Se você esta com medo de sua corda ficar presa quando você a estiver puxando – por causa da vegetação ou área quebradiça, terreno arenoso ou se tiverem outros escaladores abaixo – considere amarrar as pontas da corda e clipar-las a um mosquetão no seu baudrier, então rapele com alforjes. Em um cenário de rapel em múltiplas cordadas, isso diminui a probabilidade da corda ficar presa e fornece a segurança de um sistema fechado.

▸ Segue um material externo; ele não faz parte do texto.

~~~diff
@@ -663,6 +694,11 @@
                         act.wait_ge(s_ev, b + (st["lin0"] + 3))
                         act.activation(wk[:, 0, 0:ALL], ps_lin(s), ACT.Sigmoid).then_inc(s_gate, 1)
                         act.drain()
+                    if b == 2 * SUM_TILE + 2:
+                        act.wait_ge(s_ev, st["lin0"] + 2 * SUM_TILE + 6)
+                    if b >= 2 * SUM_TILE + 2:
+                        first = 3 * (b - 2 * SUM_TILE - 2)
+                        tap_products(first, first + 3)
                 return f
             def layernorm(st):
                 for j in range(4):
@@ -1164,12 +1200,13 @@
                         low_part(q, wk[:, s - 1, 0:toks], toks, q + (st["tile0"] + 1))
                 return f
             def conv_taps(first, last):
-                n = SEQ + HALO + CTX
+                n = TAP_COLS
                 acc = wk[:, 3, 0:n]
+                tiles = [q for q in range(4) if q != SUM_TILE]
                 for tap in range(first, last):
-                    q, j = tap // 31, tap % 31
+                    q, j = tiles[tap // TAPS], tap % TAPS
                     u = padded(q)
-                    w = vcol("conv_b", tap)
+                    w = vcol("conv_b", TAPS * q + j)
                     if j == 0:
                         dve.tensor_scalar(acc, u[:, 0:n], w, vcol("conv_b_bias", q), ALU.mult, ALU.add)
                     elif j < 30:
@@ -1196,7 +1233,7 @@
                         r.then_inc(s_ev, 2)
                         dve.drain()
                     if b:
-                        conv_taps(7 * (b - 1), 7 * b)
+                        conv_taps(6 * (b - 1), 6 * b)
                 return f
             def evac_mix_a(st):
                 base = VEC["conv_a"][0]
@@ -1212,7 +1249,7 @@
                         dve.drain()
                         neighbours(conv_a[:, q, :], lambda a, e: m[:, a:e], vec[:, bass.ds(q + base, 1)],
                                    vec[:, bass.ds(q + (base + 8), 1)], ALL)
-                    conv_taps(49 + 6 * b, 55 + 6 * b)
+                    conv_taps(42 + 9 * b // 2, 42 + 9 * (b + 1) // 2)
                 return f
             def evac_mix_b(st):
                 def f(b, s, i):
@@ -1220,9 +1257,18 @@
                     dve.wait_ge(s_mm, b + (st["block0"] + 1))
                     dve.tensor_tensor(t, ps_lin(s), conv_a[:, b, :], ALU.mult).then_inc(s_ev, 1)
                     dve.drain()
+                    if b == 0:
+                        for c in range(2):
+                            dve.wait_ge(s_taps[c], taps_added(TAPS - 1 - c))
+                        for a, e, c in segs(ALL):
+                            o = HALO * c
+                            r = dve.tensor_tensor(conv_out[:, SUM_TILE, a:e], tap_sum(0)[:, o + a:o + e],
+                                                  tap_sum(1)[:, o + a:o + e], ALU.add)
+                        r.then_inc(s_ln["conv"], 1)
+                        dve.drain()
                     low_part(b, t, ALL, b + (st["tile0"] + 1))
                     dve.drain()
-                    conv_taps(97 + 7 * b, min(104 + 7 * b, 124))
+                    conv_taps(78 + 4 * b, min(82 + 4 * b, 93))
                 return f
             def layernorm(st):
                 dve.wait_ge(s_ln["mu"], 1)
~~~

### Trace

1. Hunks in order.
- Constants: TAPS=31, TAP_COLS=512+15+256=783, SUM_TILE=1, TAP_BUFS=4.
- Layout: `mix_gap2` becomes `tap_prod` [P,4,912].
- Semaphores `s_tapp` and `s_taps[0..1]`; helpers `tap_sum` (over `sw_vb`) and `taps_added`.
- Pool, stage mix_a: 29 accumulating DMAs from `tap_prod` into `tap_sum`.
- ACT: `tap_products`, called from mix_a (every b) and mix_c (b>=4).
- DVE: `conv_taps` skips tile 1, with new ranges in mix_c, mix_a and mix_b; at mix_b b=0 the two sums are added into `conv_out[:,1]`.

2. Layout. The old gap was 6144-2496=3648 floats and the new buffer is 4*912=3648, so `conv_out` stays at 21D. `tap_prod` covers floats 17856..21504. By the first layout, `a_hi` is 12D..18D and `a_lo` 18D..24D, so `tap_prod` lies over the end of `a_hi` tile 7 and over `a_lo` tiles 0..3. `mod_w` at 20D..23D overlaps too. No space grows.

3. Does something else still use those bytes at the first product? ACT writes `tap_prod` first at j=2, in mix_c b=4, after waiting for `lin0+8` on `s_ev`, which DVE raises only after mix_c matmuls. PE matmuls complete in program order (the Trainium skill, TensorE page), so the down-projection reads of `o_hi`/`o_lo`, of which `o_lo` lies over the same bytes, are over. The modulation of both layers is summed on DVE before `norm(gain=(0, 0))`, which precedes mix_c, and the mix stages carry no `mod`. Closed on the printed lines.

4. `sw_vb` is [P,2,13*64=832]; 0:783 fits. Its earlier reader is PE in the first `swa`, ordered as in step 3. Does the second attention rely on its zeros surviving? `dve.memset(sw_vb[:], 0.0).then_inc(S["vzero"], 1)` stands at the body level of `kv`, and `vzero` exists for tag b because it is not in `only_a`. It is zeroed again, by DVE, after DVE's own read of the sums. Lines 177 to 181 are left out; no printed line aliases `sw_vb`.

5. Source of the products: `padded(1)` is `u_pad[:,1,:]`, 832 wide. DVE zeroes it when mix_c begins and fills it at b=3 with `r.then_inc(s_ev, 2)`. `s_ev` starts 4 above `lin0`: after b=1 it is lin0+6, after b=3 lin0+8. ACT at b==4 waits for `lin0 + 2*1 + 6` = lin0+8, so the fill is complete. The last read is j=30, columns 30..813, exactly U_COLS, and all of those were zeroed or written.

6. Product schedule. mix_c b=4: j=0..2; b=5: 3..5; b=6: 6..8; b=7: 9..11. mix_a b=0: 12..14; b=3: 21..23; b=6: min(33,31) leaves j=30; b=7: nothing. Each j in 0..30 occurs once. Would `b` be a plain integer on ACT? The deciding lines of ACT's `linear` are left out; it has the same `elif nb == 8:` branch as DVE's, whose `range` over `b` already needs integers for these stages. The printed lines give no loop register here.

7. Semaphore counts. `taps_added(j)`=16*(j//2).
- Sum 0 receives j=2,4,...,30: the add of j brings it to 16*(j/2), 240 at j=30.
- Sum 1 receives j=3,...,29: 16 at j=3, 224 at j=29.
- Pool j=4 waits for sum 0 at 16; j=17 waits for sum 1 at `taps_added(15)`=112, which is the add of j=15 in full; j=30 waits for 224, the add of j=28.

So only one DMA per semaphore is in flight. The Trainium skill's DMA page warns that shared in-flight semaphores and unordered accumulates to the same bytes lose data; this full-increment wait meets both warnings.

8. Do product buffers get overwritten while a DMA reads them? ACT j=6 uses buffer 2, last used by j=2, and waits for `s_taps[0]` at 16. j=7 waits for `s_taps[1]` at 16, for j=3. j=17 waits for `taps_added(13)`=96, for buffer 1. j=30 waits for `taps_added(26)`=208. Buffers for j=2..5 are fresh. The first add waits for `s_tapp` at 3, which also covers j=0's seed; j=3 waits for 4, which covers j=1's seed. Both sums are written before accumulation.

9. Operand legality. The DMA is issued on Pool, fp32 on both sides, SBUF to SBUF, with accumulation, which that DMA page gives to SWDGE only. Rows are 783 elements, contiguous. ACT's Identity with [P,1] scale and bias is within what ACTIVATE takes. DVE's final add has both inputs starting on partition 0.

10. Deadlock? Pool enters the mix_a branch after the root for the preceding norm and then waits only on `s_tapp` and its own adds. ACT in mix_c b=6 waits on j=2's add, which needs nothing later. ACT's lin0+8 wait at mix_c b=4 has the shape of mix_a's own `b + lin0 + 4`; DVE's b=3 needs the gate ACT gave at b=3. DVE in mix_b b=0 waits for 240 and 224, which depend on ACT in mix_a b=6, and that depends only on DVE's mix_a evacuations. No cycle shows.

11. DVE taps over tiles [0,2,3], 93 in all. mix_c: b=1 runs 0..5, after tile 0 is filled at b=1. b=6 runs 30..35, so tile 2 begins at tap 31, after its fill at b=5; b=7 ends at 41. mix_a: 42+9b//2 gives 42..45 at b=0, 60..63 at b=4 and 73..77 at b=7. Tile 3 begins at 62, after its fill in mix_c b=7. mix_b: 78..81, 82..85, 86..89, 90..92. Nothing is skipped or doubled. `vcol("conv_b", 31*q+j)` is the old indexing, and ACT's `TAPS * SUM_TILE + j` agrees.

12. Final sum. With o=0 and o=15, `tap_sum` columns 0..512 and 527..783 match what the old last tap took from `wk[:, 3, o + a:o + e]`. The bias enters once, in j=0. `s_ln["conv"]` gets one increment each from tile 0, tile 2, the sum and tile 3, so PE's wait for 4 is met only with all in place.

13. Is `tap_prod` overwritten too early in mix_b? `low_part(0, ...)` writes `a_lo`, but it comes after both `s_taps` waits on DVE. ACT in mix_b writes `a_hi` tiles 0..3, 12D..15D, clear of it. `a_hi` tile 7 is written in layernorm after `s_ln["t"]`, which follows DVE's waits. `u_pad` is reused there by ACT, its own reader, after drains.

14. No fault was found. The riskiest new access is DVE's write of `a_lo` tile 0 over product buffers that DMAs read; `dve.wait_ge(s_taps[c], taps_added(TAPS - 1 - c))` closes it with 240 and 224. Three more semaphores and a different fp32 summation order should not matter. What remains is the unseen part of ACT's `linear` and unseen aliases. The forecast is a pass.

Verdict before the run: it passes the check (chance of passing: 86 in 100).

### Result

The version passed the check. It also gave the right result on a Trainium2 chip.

#3 Monte o sistema corretamente

Um dos erros mais comuns é não pegar as duas pontas da corda no freio. Quando corretamente montado com as duas pontas da corda, as forças são distribuídas igualmente entre as duas pontas da corda, o que evita que a corda escorregue pela ancoragem. Se você só usar uma ponta da corda pelo sistema de freio, a corda vai escorregar mais rápido pela ancoragem, e é muito provável que você leve uma grande queda até o chão. Confira e re-confira todo o seu próprio sistema, tanto quanto o de seu parceiro se possível.

#4 Monte um back up

Montar um back up no rapel vai lhe assegurar que se ocorrerem erros você não cairá no chão. Adicionando um Auto-block / Prussik / Marchand acima ou abaixo do seu sistema de rapel é o melhor back up. Se você perder uma das pontas e você tiver um auto-block/ Prussik / Marchand, ele irá evitar que você leve uma queda. O Auto-block / Prussik / Marchand também é recomendado no caso de o escalador acidentalmente perder o controle e soltar as mãos da corda enquanto estiver descendo, inclusive se o escalador ficar inconsciente em uma queda ou outras razões que o façam soltar a corda.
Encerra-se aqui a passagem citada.